Nie będzie przesady w twierdzeniu, że architektura x86 mierzy się z kryzysem. Podatności klasy Spectre/Meltdown osłabiają jej wydajność niemal z miesiąca na miesiąc, a sytuacji nie poprawiają wieloletnie opóźnienia Intela w miniaturyzacji procesu technologicznego. Najdotkliwiej odczuwalne jest to w centrach danych i na serwerach, gdzie co prawda x86 wciąż niepodzielnie króluje, ale czy ktoś może dziś prognozować jak długo to jeszcze potrwa?
Obliczenia wracają na krawędź sieci
W odpowiedzi na wspomniany kryzys coraz więcej producentów serwerów eksploruje możliwości zastąpienia procesorów x86 maszynami z procesorami ARM. Dość wspomnieć o firmie Ampere, która już dziś dostarcza ARM-owe procesory z dwucyfrową liczbą rdzeni kierowane właśnie na rynek serwerowy. Jest rzecz jasna zdecydowanie za wcześnie, by ARM-y zastąpiły x86 w szafach. Widać tu jednak także inną dynamikę: rosnącą popularność AMD w tym segmencie.
Innym godnym uwagi trendem jest rosnąca popularność edge computingu. Wygląda na to, że rynek częściowo nasycił się już odmienianym przez wszystkie przypadki przetwarzaniem w chmurze. Przynajmniej na tyle, by dojrzeć do uzmysłowienia sobie, że pewne przepływy pracy powinny być realizowane lokalnie, na brzegu sieci. Jako wspólną odpowiedź na obie te trendujące tendencje można postrzegać zaprezentowane właśnie urządzenie Turing Pi.
ARM-owy klaster Kubernetes wielkości kartki
Turing Pi to nic innego jak siedmiowęzłowy klaster zbudowany z Raspberry Pi. Jego konstrukcję można porównać do płyty głównej, na której zamontowane zostały Malinki. Dzięki temu otrzymujemy moc obliczeniową, która może zostać wykorzystana jako lokalny klaster Kubernetes. Mowa o naprawdę kompaktowym sprzęcie, którego wielkość zbliżona jest do kartki w formacie A4. Z mocy Turing Pi można zatem korzystać na własnym biurku.
Urządzenie jest wyposażone w 1-gigabitowy interfejs Ethernet, 280 pinów GPIO, 8 złączy USB, wyjście HDMI, jack i ATX. W najwydajniejszym wariancie przepływy pracy można przetwarzać na 28 rdzeniach. Nie zabrakło pamięci flash czy systemu zarządzania zasilaniem rdzeni.

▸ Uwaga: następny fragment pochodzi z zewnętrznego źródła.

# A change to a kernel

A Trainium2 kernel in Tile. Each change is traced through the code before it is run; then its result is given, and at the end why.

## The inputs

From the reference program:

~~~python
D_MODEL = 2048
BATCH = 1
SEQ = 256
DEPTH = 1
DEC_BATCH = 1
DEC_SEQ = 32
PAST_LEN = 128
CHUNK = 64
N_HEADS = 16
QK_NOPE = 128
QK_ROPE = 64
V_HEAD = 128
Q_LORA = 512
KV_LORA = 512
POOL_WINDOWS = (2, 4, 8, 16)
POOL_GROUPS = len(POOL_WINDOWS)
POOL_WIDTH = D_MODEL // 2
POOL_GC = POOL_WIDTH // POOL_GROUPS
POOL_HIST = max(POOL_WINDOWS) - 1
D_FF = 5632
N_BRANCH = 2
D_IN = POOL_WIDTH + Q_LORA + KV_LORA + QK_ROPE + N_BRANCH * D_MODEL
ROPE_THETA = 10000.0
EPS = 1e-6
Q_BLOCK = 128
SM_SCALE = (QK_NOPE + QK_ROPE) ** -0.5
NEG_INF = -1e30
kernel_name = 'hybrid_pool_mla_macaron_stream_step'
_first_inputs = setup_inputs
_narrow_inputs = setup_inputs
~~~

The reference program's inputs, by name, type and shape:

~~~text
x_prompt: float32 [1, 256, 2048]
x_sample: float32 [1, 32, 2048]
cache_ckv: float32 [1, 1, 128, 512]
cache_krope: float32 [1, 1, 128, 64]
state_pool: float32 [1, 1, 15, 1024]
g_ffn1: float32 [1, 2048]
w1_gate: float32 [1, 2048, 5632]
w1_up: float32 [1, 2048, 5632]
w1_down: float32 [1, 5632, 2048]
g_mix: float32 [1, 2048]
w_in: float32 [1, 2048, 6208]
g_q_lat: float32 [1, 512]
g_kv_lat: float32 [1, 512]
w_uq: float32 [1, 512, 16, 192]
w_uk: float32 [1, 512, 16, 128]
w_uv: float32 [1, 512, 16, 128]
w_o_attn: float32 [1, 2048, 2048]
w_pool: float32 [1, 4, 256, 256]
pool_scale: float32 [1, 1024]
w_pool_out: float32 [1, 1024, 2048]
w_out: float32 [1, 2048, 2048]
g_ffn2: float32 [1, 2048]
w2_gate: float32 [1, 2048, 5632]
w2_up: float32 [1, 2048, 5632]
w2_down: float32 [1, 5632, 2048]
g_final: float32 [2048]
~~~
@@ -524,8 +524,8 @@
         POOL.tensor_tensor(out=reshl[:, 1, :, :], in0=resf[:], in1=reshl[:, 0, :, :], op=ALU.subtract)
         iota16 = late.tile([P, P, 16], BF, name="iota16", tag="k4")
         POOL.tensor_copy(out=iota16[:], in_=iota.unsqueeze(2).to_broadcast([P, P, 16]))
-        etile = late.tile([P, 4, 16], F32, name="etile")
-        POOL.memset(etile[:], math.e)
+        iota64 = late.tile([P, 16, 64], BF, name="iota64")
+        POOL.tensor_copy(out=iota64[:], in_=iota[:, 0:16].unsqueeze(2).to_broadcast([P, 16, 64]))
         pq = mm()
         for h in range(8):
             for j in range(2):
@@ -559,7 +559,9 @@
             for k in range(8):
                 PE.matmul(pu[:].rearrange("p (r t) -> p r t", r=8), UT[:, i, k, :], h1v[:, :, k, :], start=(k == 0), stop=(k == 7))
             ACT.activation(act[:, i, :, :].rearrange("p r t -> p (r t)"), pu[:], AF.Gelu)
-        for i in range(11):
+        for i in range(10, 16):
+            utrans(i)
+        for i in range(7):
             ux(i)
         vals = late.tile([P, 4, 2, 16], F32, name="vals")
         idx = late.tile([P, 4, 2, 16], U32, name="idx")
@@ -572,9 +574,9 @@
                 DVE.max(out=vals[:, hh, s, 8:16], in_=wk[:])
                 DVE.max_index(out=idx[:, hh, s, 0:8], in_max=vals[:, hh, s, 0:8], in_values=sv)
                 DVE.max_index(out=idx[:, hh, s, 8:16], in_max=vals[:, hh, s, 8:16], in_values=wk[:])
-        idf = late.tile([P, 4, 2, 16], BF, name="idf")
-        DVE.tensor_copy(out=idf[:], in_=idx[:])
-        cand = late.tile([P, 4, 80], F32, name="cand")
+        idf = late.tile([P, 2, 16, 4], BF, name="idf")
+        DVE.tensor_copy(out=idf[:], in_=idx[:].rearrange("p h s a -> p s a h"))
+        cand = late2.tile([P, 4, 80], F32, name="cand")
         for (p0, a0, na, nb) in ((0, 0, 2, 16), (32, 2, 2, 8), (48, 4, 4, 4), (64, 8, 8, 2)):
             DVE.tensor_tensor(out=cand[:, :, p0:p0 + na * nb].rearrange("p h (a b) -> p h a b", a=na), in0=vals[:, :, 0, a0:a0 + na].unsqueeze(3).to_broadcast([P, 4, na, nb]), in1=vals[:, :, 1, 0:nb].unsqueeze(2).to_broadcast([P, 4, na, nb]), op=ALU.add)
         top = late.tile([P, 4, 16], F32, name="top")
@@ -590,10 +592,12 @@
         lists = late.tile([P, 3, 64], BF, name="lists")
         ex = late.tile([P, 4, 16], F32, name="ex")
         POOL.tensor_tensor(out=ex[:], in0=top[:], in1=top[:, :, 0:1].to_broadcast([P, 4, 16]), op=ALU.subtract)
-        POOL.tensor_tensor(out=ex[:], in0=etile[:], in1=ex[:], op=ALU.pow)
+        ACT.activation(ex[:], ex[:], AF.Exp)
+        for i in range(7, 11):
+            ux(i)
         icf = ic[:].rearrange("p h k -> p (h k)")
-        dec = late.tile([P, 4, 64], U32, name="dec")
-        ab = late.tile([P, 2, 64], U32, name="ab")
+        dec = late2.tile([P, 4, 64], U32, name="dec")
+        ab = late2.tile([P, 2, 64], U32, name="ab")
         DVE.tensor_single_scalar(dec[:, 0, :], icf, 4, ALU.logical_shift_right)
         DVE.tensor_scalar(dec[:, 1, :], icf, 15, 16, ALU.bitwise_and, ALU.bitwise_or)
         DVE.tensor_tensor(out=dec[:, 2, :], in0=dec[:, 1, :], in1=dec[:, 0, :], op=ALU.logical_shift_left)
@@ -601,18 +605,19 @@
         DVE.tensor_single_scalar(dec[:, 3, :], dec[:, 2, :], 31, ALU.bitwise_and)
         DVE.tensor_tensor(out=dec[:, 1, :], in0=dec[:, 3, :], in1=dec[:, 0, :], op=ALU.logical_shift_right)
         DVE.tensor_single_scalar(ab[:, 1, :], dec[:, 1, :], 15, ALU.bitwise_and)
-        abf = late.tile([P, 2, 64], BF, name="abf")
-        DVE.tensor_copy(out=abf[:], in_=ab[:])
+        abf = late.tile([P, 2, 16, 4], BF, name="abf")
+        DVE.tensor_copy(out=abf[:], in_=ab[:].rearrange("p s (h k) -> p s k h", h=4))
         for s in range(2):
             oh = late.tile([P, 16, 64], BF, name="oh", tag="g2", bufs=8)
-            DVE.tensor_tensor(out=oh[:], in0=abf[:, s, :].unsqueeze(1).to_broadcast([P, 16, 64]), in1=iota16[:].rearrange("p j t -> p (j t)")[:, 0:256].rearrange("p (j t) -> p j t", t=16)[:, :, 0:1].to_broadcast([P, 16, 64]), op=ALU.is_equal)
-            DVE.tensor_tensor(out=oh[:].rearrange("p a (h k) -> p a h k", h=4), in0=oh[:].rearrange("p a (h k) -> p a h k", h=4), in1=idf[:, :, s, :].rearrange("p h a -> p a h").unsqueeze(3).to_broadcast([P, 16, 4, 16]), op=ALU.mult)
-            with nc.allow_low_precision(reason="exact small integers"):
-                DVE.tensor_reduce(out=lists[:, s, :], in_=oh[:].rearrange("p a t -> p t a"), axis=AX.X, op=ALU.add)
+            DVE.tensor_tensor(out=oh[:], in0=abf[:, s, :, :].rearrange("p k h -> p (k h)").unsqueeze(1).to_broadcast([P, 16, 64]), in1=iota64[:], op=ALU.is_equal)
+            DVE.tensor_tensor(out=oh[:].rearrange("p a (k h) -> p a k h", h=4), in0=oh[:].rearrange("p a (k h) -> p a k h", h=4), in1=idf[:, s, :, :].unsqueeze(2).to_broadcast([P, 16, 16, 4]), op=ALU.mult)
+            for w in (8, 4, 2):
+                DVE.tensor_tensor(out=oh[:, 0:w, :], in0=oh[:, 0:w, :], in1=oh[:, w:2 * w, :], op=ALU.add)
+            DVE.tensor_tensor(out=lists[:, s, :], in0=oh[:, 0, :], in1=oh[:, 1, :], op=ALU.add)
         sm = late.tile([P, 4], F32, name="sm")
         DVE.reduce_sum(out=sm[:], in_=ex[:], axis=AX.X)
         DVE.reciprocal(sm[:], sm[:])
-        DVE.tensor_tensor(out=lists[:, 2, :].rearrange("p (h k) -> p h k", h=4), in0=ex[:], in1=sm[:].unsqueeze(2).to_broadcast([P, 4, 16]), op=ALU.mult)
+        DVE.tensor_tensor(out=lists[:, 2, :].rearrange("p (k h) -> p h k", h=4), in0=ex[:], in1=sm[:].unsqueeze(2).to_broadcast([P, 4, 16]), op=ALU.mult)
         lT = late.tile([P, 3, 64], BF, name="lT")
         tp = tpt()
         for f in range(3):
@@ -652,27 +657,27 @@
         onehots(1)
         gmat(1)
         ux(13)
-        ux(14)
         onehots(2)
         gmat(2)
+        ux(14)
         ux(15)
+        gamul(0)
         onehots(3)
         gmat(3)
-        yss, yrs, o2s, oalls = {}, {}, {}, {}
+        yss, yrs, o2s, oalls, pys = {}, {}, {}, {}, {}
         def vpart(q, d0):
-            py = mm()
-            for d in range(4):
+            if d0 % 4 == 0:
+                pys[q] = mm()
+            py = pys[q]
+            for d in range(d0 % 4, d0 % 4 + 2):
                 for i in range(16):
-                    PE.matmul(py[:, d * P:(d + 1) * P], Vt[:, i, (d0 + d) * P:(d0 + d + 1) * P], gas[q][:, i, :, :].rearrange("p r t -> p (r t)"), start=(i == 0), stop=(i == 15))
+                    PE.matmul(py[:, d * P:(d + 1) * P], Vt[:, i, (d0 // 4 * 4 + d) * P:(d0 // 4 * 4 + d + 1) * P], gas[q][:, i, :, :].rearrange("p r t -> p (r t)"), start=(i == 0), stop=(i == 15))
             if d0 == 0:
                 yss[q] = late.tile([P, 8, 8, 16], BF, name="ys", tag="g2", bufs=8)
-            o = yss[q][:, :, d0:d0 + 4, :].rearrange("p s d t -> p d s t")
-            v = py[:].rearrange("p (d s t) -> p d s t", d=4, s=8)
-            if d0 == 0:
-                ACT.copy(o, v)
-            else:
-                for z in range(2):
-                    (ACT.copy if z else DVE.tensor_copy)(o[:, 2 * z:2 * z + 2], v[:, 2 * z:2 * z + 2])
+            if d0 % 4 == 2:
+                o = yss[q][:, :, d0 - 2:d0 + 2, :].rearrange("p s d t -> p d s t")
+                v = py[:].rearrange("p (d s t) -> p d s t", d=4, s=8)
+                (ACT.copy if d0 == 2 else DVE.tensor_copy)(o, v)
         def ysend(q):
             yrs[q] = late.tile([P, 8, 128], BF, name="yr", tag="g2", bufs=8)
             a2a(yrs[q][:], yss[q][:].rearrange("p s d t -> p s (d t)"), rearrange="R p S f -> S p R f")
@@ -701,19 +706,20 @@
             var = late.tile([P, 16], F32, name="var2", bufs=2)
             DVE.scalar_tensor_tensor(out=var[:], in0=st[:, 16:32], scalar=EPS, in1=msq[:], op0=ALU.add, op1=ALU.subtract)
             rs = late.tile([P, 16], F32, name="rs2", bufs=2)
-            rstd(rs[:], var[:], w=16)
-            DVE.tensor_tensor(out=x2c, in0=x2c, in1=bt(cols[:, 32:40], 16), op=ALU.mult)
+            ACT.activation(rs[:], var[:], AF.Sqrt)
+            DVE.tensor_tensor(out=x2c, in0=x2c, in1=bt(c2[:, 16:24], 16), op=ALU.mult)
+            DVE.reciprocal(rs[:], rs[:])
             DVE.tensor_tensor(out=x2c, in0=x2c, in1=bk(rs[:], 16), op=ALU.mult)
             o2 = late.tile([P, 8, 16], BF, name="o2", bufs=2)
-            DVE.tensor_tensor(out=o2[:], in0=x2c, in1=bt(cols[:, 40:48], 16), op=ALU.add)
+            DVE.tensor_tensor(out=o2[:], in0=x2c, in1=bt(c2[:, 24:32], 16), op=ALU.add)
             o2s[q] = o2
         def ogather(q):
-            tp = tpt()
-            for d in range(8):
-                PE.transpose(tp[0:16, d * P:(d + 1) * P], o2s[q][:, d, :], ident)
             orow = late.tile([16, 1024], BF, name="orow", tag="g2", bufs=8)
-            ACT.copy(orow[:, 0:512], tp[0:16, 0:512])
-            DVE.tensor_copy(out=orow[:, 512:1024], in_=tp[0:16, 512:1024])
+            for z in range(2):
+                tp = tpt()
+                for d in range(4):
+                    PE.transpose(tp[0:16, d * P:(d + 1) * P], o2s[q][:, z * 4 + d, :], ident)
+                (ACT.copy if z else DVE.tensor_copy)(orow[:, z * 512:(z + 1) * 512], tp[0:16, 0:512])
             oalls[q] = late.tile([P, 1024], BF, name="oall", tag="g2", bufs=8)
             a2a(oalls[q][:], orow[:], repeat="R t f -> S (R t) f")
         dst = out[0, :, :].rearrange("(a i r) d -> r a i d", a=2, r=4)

Na Turing Pi z powodzeniem można zarządzać kontenerami dzięki Kubernetes, ale nic nie stoi także przeszkodzie, by obsługiwać obliczenia np. na potrzeby uczenia maszynowego.
Czy to już nowy trend?
Turing Pi jest dostępne w przedsprzedaży w cenie 189 dolarów. Biorąc pod uwagę rosnące zainteresowanie realizowaniem zadań na architekturze ARM oraz trend przetwarzania na brzegu sieci można oczekiwać, ze wkrótce na rynku pojawi się więcej tego typu urządzeń, które pozbawione są problemów i ograniczeń zarówno architektury x86, jak i bolączek wykorzystania zewnętrznej infrastruktury chmurowej.